東京・麻布台ヒルズ内のサイネージに映る浮世絵風の鮮やかな画像。「日本における日本のためのAI企業」を目指すSakana AIが手がけたものだ。開発を主導したのはタイ出身のカラーヌワット・タリン。
「欧米企業の汎用AIは日本文化の理解が不十分で、浮世絵をつくらせても和風の“それっぽいイラスト”になってしまう。質感を再現するため、美術館などの所蔵コレクション1万2000枚を学習させました。さらに気象庁の予測データとアメダスの実測データで、天気や四季に応じた画像を表示する仕組みも構築しました」
大学時代、『源氏物語』を漫画化した『あさきゆめみし』のタイ語版に出合って夢中になり、古典文学の研究のため来日。大学院で古注釈研究に勤しむなか、くずし字に苦戦した経験から、もっと簡単に読めるようにしたいと、東大の研究室で機械学習を学び、旧勤務先でくずし字認識アプリ「miwo(みを)」を開発した。

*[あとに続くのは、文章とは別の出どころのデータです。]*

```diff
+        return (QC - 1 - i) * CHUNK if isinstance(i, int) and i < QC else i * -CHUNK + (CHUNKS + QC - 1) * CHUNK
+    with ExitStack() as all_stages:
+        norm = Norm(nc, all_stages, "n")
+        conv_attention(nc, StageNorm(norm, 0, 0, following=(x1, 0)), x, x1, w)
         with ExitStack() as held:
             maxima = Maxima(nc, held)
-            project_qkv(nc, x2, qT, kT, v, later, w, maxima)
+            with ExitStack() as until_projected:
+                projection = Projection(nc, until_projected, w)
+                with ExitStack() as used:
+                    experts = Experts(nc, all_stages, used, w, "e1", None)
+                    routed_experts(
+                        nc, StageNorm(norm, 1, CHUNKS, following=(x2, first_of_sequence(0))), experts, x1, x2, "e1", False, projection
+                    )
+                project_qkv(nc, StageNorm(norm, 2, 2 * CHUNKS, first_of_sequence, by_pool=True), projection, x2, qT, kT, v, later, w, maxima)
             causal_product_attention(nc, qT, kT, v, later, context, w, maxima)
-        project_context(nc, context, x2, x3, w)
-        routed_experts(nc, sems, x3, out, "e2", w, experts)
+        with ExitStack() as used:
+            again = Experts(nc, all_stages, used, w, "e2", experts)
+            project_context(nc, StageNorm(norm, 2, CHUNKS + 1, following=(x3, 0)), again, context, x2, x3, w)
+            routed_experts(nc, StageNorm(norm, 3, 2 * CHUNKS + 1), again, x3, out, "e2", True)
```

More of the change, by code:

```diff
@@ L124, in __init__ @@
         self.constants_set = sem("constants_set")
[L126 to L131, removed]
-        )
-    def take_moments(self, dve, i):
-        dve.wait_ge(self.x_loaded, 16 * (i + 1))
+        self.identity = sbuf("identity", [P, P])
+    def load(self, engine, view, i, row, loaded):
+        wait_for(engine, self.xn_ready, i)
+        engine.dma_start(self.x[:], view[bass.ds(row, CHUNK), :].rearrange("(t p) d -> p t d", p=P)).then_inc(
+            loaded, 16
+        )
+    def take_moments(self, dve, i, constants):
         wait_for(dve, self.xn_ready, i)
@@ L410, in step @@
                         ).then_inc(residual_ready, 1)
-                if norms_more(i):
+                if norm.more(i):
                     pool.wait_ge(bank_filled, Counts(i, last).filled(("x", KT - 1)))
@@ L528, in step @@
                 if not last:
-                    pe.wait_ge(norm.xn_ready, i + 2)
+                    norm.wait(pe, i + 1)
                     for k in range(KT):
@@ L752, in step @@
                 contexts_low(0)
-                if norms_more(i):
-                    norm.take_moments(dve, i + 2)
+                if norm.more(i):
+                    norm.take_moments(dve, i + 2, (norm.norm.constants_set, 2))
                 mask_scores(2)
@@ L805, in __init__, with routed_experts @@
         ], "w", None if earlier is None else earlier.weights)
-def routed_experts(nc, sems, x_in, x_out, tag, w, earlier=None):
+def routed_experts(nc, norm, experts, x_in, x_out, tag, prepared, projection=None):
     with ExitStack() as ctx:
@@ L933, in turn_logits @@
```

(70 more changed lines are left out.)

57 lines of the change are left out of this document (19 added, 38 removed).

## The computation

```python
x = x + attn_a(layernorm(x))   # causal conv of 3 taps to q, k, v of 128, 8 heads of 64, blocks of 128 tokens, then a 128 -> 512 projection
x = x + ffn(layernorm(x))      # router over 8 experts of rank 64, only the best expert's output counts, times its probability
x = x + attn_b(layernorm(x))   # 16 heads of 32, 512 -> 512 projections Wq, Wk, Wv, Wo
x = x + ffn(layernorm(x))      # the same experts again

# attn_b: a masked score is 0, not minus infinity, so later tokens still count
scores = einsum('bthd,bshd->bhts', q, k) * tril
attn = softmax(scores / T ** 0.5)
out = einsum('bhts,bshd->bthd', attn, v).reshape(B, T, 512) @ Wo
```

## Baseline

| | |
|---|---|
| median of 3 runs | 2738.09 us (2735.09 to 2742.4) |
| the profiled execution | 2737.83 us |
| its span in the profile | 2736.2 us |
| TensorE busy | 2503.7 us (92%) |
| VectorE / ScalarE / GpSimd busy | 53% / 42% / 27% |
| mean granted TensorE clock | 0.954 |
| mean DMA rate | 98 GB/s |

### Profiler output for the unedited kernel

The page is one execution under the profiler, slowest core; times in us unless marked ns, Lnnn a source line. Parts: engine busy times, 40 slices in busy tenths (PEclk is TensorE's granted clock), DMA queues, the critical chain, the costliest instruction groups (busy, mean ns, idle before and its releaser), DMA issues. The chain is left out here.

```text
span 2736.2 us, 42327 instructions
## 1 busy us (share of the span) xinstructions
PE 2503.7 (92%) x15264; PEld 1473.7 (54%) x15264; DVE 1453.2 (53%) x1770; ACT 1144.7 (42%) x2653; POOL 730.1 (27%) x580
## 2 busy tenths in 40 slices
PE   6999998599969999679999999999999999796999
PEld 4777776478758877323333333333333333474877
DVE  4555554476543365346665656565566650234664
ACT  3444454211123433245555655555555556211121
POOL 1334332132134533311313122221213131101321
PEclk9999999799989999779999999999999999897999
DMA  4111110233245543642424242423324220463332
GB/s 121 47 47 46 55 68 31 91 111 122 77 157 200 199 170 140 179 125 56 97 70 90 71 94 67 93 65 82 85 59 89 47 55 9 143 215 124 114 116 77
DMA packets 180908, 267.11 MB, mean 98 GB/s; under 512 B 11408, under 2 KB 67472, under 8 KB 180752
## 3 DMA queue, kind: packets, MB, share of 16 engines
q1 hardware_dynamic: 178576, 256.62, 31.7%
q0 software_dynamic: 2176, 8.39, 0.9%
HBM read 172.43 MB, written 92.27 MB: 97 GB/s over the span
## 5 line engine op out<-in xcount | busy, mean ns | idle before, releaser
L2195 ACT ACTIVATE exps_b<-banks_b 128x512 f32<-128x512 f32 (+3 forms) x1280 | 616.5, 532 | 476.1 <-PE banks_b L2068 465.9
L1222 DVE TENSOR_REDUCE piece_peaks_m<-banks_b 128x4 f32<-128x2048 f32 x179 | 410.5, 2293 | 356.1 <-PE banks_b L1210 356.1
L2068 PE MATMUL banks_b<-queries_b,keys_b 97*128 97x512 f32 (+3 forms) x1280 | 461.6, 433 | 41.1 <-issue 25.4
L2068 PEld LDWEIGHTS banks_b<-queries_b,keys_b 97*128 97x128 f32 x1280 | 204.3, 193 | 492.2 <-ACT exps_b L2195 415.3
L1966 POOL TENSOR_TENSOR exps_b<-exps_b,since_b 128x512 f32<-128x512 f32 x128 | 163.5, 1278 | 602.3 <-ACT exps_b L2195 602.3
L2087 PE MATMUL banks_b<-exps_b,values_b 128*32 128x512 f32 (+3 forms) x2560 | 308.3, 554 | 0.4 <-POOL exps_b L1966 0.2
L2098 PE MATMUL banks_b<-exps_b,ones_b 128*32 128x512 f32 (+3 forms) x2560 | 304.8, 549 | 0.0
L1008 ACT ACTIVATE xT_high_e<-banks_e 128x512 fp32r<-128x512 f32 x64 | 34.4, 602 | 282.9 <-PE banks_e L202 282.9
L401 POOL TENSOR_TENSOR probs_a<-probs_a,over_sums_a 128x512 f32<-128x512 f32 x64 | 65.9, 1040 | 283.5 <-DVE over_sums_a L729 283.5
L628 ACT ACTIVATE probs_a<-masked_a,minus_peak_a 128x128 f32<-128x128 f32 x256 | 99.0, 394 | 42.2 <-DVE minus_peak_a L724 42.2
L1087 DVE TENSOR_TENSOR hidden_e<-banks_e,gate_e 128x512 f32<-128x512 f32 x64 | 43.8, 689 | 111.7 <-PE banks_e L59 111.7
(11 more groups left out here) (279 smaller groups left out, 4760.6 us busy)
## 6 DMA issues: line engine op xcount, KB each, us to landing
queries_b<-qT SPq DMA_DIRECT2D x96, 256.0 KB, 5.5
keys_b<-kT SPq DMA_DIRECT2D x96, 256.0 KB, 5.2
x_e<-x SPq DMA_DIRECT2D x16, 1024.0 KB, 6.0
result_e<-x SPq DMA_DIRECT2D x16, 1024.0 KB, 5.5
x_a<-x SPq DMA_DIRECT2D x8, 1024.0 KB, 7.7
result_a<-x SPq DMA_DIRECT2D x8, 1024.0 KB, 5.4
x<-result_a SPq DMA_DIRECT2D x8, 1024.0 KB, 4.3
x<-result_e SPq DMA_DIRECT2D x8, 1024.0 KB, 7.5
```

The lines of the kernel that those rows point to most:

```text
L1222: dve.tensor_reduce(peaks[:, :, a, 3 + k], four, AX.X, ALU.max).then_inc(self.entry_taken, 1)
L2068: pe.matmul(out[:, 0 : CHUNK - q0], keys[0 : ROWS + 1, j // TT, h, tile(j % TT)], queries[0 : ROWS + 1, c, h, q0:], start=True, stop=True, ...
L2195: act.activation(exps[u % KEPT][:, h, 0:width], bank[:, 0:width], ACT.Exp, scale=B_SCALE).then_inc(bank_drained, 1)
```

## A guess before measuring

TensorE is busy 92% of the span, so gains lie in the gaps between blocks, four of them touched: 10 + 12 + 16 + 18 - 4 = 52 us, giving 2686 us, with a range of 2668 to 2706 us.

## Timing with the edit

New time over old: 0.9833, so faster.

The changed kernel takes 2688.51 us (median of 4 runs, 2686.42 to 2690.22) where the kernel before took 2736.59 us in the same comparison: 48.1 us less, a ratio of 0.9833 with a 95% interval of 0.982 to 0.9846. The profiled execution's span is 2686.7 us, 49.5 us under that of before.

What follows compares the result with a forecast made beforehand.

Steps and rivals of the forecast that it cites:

「日本には、埋もれたままの古い書物が山ほどある。アプリでくずし字が読めれば古典が身近になり、従来の説を覆す大発見も生まれるはず」
翻刻時間の大幅な短縮を実現した「みを」は、今や国内外の古典研究の現場で活用されている。
「実利になるかどうかで物事の価値は測れない。私のように古典研究とAI、ふたつの世界に身を置くこともできるし、それによって新たな価値を生み出せると知ってもらいたい」
カラーヌワット・タリン◎タイ・バンコク生まれ。大学院から日本に留学し、早稲田大学大学院文学研究科博士課程修了。国立情報学研究所、Google DeepMindを経て、2024年にSakana AIに参画。リサーチサイエンティストとして研究開発に携わる。